**YOUR ASSIGNMENT:** Look through the data below and show every line that includes "because".

**INPUT DATA:**
※ ※ ※

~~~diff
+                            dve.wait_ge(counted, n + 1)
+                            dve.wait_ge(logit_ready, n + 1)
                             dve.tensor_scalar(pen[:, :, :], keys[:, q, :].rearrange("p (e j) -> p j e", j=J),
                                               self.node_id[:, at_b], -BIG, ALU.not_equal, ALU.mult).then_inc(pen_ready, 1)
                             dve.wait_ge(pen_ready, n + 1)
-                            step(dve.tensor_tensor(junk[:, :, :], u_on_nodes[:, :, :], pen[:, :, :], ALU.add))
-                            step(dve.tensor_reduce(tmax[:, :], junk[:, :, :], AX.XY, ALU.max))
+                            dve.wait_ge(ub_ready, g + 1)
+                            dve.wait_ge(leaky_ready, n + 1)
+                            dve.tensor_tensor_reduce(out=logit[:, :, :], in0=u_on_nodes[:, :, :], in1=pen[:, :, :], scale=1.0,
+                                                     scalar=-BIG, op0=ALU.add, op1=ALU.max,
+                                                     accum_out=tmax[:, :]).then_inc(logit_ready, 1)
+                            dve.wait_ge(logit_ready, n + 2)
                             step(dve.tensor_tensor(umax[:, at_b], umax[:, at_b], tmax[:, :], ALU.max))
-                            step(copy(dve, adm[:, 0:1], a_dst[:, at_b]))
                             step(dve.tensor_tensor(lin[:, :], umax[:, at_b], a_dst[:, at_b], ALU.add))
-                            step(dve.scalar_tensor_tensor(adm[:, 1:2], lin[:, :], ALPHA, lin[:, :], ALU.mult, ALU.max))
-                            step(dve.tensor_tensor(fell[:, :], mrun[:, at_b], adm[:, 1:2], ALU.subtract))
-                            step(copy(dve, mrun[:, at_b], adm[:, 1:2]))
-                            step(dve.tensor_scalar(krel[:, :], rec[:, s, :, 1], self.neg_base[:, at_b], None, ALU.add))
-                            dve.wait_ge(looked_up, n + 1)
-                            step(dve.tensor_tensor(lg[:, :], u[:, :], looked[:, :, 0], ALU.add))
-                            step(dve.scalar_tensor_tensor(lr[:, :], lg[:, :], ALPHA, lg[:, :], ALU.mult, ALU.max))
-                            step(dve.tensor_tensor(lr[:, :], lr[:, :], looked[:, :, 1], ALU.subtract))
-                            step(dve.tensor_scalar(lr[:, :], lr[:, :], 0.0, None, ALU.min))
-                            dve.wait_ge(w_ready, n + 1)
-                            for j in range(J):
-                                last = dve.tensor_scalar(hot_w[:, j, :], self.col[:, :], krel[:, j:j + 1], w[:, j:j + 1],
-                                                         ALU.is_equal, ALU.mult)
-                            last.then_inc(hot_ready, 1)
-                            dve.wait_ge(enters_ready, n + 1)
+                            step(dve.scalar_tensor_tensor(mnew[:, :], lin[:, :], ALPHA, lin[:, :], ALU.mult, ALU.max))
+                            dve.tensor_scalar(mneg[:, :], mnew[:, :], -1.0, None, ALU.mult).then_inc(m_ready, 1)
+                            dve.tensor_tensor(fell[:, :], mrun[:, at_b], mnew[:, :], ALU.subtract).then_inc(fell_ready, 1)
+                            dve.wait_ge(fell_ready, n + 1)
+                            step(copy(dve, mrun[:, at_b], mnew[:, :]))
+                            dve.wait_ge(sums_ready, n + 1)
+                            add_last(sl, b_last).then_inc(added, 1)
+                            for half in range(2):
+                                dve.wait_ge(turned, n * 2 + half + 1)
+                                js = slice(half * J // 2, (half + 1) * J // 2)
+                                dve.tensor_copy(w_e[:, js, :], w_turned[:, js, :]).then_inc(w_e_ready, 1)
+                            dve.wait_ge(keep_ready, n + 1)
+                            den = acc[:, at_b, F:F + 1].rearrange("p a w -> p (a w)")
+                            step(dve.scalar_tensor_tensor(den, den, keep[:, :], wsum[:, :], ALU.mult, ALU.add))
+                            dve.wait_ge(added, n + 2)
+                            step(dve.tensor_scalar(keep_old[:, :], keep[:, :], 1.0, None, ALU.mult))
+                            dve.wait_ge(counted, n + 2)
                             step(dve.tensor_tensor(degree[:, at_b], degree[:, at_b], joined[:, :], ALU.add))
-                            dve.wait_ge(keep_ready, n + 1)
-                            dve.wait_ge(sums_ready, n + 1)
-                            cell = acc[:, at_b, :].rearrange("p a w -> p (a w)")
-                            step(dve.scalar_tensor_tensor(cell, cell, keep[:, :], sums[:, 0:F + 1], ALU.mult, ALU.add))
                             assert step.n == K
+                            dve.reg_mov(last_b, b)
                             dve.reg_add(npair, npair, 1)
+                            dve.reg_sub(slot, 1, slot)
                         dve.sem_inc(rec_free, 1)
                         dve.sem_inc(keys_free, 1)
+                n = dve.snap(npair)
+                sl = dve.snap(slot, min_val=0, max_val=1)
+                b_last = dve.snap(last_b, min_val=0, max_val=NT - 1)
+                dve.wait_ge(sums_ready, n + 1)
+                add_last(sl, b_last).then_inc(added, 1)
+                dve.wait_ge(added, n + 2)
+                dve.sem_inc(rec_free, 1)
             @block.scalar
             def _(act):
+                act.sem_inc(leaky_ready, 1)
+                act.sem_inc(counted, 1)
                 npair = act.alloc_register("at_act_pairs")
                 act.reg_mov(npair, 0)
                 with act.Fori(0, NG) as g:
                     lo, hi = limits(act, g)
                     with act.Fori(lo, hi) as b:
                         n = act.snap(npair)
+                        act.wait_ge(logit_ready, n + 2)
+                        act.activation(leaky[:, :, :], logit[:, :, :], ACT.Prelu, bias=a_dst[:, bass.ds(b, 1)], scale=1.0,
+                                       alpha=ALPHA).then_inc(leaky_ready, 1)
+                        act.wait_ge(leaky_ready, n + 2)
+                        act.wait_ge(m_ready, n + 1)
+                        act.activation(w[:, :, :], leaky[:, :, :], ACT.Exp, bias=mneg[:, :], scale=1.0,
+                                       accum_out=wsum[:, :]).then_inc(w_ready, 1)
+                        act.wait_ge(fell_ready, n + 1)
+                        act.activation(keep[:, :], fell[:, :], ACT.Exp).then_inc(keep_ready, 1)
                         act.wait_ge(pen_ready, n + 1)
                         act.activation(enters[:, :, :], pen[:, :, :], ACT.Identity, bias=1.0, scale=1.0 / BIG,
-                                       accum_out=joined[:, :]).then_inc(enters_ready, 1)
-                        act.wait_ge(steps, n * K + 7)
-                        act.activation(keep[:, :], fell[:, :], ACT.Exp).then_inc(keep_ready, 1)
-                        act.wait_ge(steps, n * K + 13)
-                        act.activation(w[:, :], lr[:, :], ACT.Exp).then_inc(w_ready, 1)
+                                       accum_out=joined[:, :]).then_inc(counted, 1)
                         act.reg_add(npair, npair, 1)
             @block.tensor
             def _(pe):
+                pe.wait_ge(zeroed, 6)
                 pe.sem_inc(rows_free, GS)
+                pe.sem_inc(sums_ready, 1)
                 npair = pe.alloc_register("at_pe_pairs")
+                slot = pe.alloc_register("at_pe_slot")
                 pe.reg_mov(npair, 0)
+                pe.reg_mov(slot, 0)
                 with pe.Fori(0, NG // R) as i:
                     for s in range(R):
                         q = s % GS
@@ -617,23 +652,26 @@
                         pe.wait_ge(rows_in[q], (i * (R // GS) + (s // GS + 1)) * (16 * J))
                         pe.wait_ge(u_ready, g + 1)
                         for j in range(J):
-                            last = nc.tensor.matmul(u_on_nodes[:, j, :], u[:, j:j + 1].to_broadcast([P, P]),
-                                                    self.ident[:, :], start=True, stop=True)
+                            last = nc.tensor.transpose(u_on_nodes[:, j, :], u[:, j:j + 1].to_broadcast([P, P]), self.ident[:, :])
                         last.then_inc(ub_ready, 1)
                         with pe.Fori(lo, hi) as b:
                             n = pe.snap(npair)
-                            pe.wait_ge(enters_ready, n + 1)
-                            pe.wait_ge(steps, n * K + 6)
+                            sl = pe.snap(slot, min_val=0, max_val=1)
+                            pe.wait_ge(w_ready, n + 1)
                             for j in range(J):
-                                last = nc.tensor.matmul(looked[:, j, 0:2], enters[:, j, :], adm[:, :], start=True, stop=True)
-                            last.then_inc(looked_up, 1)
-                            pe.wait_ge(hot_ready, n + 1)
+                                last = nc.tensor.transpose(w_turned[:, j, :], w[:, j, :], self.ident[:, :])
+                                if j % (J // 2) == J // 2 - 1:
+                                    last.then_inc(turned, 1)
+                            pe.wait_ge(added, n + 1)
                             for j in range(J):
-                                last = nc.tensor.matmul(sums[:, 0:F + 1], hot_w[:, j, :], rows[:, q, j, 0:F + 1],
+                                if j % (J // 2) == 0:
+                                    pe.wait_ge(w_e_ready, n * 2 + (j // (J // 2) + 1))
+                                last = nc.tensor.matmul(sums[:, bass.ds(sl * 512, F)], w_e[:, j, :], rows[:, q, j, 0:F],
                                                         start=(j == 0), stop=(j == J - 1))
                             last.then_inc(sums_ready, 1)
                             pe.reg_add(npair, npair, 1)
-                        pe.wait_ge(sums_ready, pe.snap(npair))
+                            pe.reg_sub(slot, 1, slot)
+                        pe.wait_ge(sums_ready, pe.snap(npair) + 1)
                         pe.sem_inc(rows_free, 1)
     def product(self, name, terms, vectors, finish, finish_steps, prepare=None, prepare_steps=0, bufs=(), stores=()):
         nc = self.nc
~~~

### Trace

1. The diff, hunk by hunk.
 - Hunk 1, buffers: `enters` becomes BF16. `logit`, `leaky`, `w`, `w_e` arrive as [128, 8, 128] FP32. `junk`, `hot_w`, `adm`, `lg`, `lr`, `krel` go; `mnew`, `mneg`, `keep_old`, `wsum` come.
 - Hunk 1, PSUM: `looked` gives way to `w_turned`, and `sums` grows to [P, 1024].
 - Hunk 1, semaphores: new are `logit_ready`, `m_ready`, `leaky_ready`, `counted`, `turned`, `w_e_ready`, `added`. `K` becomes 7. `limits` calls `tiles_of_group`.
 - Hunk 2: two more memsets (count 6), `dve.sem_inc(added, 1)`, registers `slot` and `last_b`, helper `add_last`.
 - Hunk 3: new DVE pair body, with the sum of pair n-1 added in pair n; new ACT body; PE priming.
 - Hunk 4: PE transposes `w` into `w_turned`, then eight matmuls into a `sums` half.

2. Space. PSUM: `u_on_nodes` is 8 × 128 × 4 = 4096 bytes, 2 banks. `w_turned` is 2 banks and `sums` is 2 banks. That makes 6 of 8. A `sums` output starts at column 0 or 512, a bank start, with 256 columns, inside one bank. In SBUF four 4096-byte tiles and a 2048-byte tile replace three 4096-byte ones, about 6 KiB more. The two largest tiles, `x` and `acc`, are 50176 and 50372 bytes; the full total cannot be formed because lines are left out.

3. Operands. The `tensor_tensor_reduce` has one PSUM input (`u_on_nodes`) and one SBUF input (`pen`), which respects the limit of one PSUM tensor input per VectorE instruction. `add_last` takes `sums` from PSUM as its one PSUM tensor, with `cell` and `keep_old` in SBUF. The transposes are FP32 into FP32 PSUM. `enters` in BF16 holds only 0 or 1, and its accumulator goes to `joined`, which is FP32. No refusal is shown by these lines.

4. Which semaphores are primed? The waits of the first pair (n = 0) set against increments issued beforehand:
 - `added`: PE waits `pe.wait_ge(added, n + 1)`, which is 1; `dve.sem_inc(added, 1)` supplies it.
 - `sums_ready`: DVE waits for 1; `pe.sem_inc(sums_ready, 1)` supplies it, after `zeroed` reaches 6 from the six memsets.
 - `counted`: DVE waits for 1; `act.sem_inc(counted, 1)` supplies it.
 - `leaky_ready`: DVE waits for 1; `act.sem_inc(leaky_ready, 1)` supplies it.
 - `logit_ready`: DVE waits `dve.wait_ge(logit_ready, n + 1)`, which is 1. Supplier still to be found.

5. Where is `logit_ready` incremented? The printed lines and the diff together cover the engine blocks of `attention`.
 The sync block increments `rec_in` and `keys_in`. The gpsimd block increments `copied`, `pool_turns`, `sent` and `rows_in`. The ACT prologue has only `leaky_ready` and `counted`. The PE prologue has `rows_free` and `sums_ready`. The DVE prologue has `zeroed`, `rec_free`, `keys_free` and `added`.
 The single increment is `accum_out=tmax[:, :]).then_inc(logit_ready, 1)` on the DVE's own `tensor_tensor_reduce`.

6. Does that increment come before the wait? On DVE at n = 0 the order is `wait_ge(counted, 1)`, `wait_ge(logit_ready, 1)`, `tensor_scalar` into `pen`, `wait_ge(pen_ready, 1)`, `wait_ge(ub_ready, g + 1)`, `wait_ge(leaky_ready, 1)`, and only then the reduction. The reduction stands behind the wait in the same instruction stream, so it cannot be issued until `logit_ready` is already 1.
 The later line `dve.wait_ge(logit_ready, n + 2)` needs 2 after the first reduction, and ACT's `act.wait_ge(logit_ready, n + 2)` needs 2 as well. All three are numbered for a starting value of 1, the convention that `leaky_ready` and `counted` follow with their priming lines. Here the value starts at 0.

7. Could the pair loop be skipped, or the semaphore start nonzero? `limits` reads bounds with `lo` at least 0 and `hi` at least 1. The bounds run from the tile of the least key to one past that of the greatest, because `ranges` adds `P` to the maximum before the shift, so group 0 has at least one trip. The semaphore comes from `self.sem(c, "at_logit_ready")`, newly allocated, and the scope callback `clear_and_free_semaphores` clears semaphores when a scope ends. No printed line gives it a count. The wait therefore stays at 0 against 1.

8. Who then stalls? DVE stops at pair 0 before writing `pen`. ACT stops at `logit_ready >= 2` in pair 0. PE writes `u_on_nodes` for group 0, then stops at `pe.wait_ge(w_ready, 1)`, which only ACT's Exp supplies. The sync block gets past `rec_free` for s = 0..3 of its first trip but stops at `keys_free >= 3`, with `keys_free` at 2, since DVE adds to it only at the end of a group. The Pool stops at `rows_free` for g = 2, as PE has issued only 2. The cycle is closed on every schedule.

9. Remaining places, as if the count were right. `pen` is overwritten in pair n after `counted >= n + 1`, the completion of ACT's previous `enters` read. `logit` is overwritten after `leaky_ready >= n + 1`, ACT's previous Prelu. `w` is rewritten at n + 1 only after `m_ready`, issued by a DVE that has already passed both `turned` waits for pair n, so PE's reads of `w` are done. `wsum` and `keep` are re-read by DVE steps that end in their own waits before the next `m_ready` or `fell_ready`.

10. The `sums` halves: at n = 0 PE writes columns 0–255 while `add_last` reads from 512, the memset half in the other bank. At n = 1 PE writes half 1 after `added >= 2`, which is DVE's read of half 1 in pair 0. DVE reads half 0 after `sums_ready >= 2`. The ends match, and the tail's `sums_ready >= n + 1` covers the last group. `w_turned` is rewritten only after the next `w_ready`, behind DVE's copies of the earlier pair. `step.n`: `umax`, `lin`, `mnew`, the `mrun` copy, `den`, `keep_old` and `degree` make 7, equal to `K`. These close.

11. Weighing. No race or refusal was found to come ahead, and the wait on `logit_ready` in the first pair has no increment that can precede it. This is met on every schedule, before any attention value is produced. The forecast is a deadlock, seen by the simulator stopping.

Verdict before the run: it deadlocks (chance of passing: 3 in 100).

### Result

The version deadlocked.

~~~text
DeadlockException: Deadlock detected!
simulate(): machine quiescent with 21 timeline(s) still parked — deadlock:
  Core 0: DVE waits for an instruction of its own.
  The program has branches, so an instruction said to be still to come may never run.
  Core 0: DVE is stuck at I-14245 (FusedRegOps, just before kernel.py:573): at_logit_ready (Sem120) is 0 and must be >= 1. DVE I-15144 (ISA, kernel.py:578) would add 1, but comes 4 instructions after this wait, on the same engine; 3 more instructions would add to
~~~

※ ※ ※

**YOUR RESPONSE:**
2. Space. PSUM: `u_on_nodes` is 8 × 128 × 4 = 4096 bytes, 2 banks. `w_turned` is 2 banks and `sums` is 2 banks. That makes 6 of 8. A `sums` output starts at column 0 or 512, a bank start, with 256 columns, inside one bank. In SBUF four 4096-byte tiles and a 2048-byte tile replace three 4096-byte ones, about 6 KiB more. The two largest tiles, `x` and `acc`, are 50176 and 50372 bytes; the full total cannot be formed because lines are left out.
7. Could the pair loop be skipped, or the semaphore start nonzero? `limits` reads bounds with `lo` at least 0 and `hi` at least 1. The bounds run from the tile of the least key to one past that of the greatest, because `ranges` adds `P` to the maximum before the shift, so group 0 has at least one trip. The semaphore comes from `self.sem(c, "at_logit_ready")`, newly allocated, and the scope callback `clear_and_free_semaphores` clears semaphores when a scope ends. No printed line gives it a count. The wait therefore stays at 0 against 1.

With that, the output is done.